RECORDS TO USE:

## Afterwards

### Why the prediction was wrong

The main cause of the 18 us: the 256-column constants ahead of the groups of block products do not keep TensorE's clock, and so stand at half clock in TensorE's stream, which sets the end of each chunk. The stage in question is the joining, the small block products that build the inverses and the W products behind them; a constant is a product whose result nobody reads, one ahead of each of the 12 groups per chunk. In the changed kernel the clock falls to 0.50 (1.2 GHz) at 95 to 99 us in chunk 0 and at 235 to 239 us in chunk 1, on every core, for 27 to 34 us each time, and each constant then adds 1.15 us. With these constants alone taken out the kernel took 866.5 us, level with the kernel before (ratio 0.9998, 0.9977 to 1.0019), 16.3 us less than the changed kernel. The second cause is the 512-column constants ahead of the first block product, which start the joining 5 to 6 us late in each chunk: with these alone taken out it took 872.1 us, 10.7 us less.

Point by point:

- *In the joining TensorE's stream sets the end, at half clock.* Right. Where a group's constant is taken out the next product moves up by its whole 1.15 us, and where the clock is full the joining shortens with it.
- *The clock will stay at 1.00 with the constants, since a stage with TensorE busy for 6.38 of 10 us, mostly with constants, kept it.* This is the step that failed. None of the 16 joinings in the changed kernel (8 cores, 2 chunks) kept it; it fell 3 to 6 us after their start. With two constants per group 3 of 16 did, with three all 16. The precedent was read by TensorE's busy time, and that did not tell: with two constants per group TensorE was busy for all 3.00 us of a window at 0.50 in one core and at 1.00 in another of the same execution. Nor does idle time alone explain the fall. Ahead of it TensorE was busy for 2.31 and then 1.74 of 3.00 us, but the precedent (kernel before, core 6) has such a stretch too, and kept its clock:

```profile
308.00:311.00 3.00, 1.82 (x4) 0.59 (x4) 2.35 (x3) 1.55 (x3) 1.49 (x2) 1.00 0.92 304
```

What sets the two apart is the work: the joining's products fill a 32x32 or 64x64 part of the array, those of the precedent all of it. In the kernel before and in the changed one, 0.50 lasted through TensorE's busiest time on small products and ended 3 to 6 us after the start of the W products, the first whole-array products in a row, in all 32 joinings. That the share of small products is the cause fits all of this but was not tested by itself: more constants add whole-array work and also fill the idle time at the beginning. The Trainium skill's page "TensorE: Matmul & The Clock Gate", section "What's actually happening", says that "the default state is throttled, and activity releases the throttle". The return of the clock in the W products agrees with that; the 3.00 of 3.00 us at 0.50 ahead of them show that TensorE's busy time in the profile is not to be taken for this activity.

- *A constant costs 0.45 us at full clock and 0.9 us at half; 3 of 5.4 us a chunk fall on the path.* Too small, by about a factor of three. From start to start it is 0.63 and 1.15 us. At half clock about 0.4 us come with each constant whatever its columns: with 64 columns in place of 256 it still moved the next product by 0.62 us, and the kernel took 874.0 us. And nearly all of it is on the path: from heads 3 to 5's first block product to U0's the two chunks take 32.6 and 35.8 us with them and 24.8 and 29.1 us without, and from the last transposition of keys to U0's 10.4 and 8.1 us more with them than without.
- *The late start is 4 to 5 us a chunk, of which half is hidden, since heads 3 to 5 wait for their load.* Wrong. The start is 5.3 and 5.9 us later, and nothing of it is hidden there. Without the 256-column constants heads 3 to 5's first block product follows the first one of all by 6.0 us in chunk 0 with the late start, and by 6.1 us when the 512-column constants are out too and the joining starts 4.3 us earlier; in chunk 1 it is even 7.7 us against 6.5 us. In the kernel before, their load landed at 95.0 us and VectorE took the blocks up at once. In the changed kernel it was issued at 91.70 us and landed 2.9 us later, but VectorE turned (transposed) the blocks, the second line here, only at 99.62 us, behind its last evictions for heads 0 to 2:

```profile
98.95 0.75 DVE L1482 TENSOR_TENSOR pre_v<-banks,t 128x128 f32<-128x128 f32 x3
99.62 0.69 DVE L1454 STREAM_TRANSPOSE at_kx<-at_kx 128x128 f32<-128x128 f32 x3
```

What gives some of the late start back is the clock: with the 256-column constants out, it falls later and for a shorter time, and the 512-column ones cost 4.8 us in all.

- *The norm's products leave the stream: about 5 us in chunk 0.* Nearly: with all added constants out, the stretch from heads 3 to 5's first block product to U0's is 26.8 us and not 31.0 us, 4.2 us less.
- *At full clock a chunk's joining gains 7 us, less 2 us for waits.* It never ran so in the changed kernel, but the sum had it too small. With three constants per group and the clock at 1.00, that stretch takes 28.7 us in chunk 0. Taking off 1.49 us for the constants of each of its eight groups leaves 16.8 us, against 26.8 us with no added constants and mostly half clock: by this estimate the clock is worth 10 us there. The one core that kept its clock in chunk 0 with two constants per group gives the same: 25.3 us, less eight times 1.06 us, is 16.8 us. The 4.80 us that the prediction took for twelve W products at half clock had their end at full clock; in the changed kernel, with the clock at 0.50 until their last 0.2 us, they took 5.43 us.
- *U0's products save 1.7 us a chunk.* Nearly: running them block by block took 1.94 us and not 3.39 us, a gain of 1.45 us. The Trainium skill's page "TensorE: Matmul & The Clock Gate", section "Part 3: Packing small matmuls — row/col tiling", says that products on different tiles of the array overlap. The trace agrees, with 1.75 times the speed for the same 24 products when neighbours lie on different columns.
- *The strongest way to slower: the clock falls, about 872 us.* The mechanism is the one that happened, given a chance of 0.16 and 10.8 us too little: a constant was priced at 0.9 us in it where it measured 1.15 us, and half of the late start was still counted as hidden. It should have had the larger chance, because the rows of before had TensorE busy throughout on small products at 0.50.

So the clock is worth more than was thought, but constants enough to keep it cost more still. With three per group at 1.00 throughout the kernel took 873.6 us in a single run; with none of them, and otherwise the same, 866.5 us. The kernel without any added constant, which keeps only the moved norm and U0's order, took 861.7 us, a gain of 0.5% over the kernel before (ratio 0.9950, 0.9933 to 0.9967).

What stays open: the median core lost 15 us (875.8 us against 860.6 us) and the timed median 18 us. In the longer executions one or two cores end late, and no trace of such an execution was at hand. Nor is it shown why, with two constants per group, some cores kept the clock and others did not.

PROBLEM: If a line of the entries holds the word "later", copy it out.

ANSWER TO THIS EXERCISE:
- *The late start is 4 to 5 us a chunk, of which half is hidden, since heads 3 to 5 wait for their load.* Wrong. The start is 5.3 and 5.9 us later, and nothing of it is hidden there. Without the 256-column constants heads 3 to 5's first block product follows the first one of all by 6.0 us in chunk 0 with the late start, and by 6.1 us when the 512-column constants are out too and the joining starts 4.3 us earlier; in chunk 1 it is even 7.7 us against 6.5 us. In the kernel before, their load landed at 95.0 us and VectorE took the blocks up at once. In the changed kernel it was issued at 91.70 us and landed 2.9 us later, but VectorE turned (transposed) the blocks, the second line here, only at 99.62 us, behind its last evictions for heads 0 to 2:
What gives some of the late start back is the clock: with the 256-column constants out, it falls later and for a shorter time, and the 512-column ones cost 4.8 us in all.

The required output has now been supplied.